Bai Yang was satisfied. Modern pharmaceutical industry products were quite stable. Although the instructions stated twelve or thirty-six-month expiration dates, they could last many years if kept away from light, water, and high temperatures. They should still be usable after twenty years.
Besides the time indicator and medicine, what else?
Bai Yang looked at the remaining space in the time capsule, then pulled out a fruit hard candy of unknown age from his desk drawer and tossed it in.
He’d send one candy too.
Can’t just give bitterness, need to give some sweetness too.
Finally, for a sense of ceremony, he should write a letter.
So Bai Yang took out a white piece of paper, uncapped his pen, hesitated for a few seconds, then began writing:
“Dear Miss BG4MSR:
By the time you read this letter, I will be dead.”
It sounded like a hero’s final words to family and friends before sacrificing himself to save the world in a movie – somewhat grandiose, unexpectedly impactful.
Of course, according to the girl’s words, he would indeed be dead in twenty years, with only one person left in the whole world.
“This is a letter from the deceased, crossing twenty years of endless time to reach your hands. As I write this letter, you may not yet be born, and by the time you receive it, I will no longer be in this world.
What is a world with just one person like?

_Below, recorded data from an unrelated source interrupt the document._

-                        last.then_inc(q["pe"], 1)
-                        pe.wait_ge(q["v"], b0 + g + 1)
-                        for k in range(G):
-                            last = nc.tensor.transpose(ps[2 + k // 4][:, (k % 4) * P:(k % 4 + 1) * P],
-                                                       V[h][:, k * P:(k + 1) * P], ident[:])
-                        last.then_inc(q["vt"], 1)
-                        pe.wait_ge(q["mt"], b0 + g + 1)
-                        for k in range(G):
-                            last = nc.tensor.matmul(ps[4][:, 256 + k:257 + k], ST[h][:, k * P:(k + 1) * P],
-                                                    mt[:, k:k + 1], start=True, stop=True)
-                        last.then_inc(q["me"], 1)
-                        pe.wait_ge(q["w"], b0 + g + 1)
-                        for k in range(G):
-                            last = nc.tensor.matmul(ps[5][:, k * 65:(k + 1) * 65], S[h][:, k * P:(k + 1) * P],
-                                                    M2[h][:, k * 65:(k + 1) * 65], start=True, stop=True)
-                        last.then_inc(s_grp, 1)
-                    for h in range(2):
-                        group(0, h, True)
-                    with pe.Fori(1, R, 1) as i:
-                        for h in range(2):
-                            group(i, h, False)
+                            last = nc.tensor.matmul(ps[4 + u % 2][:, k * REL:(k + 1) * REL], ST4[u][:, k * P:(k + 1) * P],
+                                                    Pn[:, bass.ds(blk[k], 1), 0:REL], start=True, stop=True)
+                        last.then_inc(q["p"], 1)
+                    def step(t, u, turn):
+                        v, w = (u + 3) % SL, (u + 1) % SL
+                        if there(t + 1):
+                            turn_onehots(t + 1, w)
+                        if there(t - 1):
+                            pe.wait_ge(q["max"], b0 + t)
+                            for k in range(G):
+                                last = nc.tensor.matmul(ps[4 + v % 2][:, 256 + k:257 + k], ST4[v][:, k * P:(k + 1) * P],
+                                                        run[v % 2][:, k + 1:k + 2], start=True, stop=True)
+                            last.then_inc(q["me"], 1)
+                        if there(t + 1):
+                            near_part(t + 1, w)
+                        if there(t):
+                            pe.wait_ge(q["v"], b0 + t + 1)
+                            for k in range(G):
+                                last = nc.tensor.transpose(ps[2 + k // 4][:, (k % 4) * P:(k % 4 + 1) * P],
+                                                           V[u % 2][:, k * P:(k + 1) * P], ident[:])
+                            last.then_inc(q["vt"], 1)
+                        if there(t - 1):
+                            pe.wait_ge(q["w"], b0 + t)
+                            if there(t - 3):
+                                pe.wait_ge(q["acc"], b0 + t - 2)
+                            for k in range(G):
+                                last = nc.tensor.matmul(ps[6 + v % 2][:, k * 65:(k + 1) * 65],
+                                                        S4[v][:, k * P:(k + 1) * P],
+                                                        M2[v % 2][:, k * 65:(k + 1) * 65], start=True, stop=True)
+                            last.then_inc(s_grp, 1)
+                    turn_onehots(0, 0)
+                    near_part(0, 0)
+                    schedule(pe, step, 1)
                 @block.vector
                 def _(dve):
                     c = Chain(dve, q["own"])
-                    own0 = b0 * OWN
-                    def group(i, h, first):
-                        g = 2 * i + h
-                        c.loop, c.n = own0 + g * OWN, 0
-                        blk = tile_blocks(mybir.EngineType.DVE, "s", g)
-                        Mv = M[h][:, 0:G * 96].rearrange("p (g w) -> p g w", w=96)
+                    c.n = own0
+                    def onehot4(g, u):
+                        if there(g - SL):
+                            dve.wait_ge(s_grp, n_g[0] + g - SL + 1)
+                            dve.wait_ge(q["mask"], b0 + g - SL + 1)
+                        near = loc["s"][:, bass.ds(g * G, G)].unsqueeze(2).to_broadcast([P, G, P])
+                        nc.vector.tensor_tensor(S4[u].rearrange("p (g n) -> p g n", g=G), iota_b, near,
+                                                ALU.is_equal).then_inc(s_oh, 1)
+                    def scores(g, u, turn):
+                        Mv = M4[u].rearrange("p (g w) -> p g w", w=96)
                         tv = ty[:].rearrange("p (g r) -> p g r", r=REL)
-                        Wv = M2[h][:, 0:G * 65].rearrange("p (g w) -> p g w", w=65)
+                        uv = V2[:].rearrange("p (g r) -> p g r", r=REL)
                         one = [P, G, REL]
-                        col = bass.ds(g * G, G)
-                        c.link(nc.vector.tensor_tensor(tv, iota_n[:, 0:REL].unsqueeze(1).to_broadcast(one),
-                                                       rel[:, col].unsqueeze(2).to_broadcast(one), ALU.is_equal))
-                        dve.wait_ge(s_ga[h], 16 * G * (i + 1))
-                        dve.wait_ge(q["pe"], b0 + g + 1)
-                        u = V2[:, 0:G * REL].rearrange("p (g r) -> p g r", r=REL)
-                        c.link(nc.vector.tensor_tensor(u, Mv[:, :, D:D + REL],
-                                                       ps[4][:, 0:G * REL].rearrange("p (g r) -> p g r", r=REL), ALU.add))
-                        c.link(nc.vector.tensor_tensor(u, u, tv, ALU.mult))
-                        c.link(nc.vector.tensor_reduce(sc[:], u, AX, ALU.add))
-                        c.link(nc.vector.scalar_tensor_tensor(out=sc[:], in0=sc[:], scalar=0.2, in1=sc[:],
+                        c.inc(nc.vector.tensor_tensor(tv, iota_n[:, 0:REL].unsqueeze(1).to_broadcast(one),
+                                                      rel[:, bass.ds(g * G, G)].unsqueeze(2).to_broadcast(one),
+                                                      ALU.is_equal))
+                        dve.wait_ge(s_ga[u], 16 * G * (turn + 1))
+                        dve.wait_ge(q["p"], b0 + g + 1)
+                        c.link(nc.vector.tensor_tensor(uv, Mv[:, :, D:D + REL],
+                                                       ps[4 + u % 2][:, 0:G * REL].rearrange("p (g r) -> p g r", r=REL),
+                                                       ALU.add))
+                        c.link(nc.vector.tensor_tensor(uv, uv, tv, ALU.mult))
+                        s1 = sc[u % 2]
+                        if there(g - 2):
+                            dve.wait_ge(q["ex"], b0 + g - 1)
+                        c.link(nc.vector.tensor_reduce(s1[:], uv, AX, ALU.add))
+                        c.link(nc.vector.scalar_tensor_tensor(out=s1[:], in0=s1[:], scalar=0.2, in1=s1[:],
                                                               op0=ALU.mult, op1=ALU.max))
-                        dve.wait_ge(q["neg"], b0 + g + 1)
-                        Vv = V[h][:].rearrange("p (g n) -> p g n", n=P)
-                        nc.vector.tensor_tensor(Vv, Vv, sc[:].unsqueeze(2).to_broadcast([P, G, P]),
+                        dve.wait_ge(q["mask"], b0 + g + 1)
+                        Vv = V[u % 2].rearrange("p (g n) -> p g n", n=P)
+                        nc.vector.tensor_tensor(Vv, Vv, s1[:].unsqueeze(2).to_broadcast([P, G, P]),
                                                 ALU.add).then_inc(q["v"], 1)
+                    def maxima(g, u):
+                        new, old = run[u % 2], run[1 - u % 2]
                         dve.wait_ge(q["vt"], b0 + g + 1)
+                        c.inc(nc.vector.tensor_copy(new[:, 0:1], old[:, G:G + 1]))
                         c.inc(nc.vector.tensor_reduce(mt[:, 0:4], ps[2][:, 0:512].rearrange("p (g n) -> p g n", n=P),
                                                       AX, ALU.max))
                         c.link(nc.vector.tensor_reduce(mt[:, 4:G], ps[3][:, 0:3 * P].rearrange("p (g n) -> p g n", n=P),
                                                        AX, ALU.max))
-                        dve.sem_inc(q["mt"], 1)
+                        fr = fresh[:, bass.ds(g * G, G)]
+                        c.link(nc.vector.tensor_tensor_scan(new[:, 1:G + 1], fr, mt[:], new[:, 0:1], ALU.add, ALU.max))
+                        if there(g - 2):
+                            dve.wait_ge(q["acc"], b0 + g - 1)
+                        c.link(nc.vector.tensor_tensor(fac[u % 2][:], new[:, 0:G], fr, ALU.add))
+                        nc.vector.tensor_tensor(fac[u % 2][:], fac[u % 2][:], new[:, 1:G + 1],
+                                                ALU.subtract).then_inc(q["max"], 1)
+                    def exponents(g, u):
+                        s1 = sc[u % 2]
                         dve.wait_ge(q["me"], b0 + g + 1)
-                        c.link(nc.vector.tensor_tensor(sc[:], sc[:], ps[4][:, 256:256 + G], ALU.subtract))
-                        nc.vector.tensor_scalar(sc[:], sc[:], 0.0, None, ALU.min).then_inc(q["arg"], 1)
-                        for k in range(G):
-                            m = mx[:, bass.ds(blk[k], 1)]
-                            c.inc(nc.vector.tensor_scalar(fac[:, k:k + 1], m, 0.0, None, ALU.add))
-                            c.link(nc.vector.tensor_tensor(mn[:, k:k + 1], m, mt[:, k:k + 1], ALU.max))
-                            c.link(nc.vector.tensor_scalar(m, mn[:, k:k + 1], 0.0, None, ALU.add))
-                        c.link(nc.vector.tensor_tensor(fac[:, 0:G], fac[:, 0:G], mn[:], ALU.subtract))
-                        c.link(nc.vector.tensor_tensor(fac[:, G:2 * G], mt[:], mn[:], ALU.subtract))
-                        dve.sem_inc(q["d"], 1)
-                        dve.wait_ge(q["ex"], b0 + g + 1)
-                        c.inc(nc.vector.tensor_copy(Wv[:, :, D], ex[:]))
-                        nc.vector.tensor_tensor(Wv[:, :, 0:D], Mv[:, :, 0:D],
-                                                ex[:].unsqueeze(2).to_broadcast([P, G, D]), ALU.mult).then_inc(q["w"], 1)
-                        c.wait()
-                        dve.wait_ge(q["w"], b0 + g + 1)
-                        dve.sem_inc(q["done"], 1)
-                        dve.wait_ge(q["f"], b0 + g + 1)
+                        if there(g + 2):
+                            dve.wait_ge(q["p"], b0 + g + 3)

A Fuzimiao, Xinjiekou, Nanhang Affiliated Middle School, and Yueyahu Park without people, a Nanjing without people – there must be no college entrance exams, no math test papers, no ‘Small Problem Grinding’ workbooks.
Also, I want to know how I died. If you receive this letter, I hope you can tell me my cause of death, and others’ causes of death too, if you know.”
Writing letters to people from the future seemed absurd no matter how you looked at it, but Bai Yang remembered that the great scientist Hawking had once done a similar performance art piece. In 2009, he held a party for future humans, secretly choosing a room as the venue, but only announcing the party invitation the day after it ended – if future humans could travel through time, they could arrive at the party venue the day before the announcement was made.
The result was unsurprising – Hawking waited alone in that room all night. Whether future humans could not traverse time or simply hadn’t seen Hawking’s announcement was unknown. Would Bai Yang’s letter be received by the future human?
“Of course, if my death was too tragic, please use your discretion and don’t tell me too directly, to avoid causing me too much mental stress. In twenty years I won’t even be forty years old – just thinking about the world losing such a promising young talent fills me with deep regret.
Wishing you good health, may you never forget to bring an umbrella when it rains, and may you never bite into ginger when eating yellow braised chicken. 73.”
Bai Yang paused, then signed off:
“BG4MXH, currently connecting with you from twenty years ago.”
Once the tritium tube arrived, he would seal it together with the letter in the time capsule.
Then bury it underground, letting it wait quietly for twenty years.